Fix slowdown issue and add functionality#6
Conversation
Fix issue in save_image where each image is opened in a plot but not closed. This caused massive slowdowns. By using figures and immediately closing them after saving, the program runs at optimal speed. Add feature to save unlabeled images. Previously only the 5,000 labeled training images were saved, this program now has capability to save the 100,000 unlabeled image dataset.
| print(filename) | ||
| save_image(image, filename) | ||
| i = i+1 | ||
| if labels: |
There was a problem hiding this comment.
This part has a lot of code duplication - if and else block is practically identical, https://pl.wikipedia.org/wiki/DRY is violated.
If you did that in for loop it would be better, e.g. like that (not tested!):
for image in images:
if labels:
label = labels[i]
directory = './img/' + str(label) + '/'
else:
directory='./unlabeled_img/'
try:
os.makedirs(directory, exist_ok=True)
except OSError as exc:
if exc.errno == errno.EEXIST:
pass
filename = directory + str(i)
print(filename)
save_image(image, filename)
i = i+1
There was a problem hiding this comment.
Sorry about that, I was rushing writing the code a bit. Would you like me to update the code and submit another pull request? I'm a bit new to the pull request system so I'm not really sure how this process works.
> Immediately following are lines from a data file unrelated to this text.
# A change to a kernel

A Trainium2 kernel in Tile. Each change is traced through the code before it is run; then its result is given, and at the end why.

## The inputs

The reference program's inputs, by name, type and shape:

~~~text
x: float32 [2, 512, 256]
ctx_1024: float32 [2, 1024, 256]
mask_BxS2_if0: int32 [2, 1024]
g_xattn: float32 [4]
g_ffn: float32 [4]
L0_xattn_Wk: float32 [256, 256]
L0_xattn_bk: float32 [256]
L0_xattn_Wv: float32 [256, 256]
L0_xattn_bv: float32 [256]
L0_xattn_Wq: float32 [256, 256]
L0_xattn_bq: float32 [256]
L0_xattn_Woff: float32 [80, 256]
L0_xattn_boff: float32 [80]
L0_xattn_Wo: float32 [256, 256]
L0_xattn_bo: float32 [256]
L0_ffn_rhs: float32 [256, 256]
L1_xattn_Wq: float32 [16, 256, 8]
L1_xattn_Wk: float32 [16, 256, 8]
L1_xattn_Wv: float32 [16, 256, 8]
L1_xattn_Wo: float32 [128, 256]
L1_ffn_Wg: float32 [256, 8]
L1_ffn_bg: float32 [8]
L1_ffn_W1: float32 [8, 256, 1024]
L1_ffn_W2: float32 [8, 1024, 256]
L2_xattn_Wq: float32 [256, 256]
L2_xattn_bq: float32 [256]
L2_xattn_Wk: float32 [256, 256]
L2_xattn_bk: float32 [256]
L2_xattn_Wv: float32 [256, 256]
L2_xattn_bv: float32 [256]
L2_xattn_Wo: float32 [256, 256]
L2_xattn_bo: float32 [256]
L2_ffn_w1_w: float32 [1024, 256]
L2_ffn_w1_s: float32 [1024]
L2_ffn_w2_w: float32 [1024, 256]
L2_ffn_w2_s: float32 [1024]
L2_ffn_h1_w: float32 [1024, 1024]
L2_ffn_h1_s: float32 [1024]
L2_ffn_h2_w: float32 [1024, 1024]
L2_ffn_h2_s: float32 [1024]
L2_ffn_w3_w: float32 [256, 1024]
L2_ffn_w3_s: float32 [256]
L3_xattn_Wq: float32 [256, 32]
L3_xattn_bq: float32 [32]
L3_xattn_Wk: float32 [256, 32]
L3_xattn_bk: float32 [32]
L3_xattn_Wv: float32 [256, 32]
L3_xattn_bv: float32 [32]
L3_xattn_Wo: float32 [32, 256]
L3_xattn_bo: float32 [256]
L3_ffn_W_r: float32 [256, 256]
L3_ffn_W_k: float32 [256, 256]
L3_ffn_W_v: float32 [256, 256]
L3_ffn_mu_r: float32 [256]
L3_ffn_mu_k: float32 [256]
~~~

There was a problem hiding this comment.
No problem :)
I'm also new to pull request in github, but I think just update the code in your repository and branch, push it and I should see the change in this pull request.
|
Since editing code to fit @pnaszarkowski suggestion, this code has not been tested. Will update with comment when code has been tested and reviewed. |
Update save_images to fix main if statement. Still need to test fully.
This updated file resolves an issue where the save_image function caused massive slowdowns due to the handling of the plotted image. Using plt.figure() and plt.close(fig) allows the program to run at full speed. Before this change, saving the 5,000 labeled images took over 20 hours. After the change, it will take only a few minutes dependent on computer.
This updated file also adds functionality to allow the saving of the 100,000 unlabeled images dataset by adding to the save_images function.